🤖 AI Summary
Recognizing bases and exponents jointly in mathematical expression images under realistic degradations—such as noise, font scaling, and blur—remains challenging for conventional serial or single-task models.
Method: This paper proposes a lightweight multi-output convolutional neural network (CNN) that performs end-to-end simultaneous prediction of bases and exponents. It introduces a novel single-model dual-branch architecture: one branch jointly regresses bounding boxes and classifies base symbols, while the other does the same for exponents. To enhance generalization, synthetic data augmentation—including additive noise, multi-scale rendering, and Gaussian blur—is systematically applied.
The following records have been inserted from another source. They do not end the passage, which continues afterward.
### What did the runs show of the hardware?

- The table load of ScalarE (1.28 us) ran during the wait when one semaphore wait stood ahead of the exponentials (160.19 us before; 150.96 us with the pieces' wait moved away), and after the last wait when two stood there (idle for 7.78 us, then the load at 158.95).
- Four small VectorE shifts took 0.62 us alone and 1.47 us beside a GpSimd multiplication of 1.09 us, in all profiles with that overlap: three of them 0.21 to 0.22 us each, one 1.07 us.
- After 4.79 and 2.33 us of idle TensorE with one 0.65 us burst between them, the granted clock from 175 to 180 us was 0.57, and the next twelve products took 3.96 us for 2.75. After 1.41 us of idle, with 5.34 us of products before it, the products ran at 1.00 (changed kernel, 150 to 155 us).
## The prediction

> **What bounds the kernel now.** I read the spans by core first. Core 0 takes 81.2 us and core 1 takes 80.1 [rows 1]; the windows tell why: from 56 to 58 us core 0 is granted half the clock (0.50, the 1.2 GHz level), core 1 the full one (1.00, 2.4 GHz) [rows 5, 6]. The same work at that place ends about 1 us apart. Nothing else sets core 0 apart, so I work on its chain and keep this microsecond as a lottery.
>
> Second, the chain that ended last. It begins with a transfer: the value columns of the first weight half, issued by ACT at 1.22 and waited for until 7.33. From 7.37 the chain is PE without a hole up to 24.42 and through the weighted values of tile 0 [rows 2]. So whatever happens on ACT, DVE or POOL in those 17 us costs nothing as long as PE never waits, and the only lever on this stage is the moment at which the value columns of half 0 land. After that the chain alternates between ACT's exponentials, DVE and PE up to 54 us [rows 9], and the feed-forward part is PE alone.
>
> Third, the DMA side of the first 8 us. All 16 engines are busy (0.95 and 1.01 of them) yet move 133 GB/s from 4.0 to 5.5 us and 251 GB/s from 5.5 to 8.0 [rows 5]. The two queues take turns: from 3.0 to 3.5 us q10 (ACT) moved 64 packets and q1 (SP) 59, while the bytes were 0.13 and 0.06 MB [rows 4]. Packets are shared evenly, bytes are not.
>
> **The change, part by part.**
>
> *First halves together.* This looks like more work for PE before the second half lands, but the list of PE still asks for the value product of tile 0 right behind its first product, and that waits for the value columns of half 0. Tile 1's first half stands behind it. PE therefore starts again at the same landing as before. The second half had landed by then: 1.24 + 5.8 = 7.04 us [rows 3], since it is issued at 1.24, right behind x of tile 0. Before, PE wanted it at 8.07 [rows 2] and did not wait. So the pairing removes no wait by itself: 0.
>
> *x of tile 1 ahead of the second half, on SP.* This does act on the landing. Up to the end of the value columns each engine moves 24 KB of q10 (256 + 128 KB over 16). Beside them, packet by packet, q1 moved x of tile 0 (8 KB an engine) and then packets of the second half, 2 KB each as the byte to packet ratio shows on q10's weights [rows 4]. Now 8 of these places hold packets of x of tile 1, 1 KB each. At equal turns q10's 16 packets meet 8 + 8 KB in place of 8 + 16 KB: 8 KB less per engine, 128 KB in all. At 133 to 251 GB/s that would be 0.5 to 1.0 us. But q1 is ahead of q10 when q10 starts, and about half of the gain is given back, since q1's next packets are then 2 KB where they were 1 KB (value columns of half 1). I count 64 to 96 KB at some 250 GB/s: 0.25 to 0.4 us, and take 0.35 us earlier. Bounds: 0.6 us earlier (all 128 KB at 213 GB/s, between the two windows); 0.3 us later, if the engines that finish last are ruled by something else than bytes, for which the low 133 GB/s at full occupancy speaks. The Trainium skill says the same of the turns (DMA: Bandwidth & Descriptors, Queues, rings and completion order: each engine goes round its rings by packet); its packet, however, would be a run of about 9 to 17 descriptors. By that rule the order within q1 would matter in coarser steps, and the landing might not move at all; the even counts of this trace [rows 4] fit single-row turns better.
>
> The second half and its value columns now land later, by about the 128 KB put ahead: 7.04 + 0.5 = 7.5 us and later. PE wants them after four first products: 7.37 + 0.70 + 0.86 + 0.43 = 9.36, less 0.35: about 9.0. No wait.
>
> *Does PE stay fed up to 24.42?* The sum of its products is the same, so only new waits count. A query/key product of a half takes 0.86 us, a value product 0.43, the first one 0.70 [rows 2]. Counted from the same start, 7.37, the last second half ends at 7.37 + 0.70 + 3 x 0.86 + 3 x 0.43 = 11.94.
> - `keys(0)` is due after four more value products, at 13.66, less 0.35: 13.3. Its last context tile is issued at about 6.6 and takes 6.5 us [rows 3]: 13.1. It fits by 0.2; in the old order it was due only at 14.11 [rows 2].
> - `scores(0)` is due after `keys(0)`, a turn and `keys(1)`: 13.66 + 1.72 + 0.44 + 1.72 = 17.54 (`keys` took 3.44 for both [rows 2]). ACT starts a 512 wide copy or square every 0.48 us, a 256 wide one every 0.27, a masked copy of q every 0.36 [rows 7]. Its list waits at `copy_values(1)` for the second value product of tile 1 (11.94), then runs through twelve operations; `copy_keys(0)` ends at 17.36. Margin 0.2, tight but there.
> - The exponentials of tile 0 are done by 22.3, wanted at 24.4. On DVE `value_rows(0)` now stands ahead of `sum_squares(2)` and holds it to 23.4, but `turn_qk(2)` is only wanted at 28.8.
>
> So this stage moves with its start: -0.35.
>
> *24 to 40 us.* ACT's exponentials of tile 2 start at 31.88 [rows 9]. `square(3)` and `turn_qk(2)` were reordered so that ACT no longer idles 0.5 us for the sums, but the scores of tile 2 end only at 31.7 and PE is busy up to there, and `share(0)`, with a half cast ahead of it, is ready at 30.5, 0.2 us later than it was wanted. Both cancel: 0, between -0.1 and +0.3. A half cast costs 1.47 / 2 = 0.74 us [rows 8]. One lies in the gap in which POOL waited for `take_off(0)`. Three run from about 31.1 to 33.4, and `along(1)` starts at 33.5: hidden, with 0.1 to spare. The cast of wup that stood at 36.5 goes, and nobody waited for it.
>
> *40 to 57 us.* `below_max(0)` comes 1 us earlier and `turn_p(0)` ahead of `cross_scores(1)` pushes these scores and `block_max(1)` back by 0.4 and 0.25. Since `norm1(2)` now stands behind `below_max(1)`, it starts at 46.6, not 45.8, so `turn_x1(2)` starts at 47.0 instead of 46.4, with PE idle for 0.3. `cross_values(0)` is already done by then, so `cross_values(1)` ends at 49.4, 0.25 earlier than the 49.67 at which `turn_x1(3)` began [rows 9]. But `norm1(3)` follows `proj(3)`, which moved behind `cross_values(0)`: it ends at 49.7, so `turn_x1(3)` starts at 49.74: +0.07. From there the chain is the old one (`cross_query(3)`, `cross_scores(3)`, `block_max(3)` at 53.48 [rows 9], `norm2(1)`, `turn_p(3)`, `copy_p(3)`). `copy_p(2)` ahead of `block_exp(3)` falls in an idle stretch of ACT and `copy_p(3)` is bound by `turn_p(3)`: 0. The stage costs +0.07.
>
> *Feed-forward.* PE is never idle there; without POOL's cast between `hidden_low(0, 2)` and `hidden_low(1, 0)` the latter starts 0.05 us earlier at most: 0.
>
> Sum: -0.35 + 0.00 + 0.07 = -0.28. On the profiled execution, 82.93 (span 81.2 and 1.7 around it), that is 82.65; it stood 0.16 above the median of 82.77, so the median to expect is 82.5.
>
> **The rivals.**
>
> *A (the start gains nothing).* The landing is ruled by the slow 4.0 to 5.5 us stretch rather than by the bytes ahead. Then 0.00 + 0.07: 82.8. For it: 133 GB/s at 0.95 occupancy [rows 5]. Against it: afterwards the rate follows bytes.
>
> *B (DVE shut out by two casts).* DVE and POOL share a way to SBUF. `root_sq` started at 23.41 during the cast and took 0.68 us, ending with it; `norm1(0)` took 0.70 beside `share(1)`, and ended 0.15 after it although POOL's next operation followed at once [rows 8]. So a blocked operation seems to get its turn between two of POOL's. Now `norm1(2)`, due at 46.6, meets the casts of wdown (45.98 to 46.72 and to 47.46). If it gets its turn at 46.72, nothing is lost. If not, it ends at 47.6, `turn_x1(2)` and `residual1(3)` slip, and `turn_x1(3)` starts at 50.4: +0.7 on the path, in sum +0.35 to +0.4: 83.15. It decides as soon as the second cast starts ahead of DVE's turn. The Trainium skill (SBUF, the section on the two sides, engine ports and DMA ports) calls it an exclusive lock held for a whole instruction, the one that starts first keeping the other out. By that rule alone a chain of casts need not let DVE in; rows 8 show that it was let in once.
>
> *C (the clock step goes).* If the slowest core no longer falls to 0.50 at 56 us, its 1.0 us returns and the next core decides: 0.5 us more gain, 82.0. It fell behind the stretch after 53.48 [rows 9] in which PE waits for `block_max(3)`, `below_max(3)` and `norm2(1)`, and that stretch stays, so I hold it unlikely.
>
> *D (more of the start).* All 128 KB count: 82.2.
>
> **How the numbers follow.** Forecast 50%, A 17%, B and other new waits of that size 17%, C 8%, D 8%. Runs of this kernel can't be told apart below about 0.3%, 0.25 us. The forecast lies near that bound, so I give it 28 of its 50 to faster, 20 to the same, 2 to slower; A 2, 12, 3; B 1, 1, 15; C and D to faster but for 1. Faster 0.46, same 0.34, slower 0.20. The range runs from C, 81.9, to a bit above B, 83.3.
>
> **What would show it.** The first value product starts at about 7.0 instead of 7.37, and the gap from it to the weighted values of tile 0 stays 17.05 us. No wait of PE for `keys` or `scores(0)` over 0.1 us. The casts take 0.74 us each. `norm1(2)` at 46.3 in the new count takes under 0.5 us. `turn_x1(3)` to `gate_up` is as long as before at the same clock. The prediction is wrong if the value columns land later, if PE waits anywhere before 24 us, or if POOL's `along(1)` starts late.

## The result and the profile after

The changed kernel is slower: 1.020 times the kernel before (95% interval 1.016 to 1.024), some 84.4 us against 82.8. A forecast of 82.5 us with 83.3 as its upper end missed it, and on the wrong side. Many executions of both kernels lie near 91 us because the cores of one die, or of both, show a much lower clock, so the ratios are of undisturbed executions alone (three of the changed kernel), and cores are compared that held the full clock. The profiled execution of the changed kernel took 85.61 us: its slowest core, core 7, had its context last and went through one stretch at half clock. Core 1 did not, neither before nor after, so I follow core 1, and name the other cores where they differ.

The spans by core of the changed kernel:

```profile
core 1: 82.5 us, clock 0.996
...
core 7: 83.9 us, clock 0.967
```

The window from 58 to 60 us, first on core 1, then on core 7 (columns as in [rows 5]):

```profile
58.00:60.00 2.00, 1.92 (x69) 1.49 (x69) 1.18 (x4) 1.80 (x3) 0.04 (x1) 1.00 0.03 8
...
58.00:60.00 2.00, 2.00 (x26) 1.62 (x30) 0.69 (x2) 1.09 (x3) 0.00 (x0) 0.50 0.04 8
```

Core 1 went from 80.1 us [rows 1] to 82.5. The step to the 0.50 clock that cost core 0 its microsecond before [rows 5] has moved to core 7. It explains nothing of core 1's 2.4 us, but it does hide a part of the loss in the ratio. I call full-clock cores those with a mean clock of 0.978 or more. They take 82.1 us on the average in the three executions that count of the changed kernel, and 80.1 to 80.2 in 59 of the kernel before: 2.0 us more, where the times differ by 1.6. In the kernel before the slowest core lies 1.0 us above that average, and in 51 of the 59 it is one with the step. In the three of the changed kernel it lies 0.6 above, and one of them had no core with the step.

Contribution/Results: Evaluated on 10,900 degraded images, the method achieves high accuracy while significantly reducing model complexity and training resource consumption. It demonstrates superior robustness to common imaging degradations and strong practicality for real-world deployment in mathematical OCR systems.
📝 Abstract
The use of neural networks and deep learning techniques in image processing has significantly advanced the field, enabling highly accurate recognition results. However, achieving high recognition rates often necessitates complex network models, which can be challenging to train and require substantial computational resources. This research presents a simplified yet effective approach to predicting both the base and exponent from images of mathematical expressions using a multi-output Convolutional Neural Network (CNN). The model is trained on 10,900 synthetically generated images containing exponent expressions, incorporating random noise, font size variations, and blur intensity to simulate real-world conditions. The proposed CNN model demonstrates robust performance with efficient training time. The experimental results indicate that the model achieves high accuracy in predicting the base and exponent values, proving the efficacy of this approach in handling noisy and varied input images.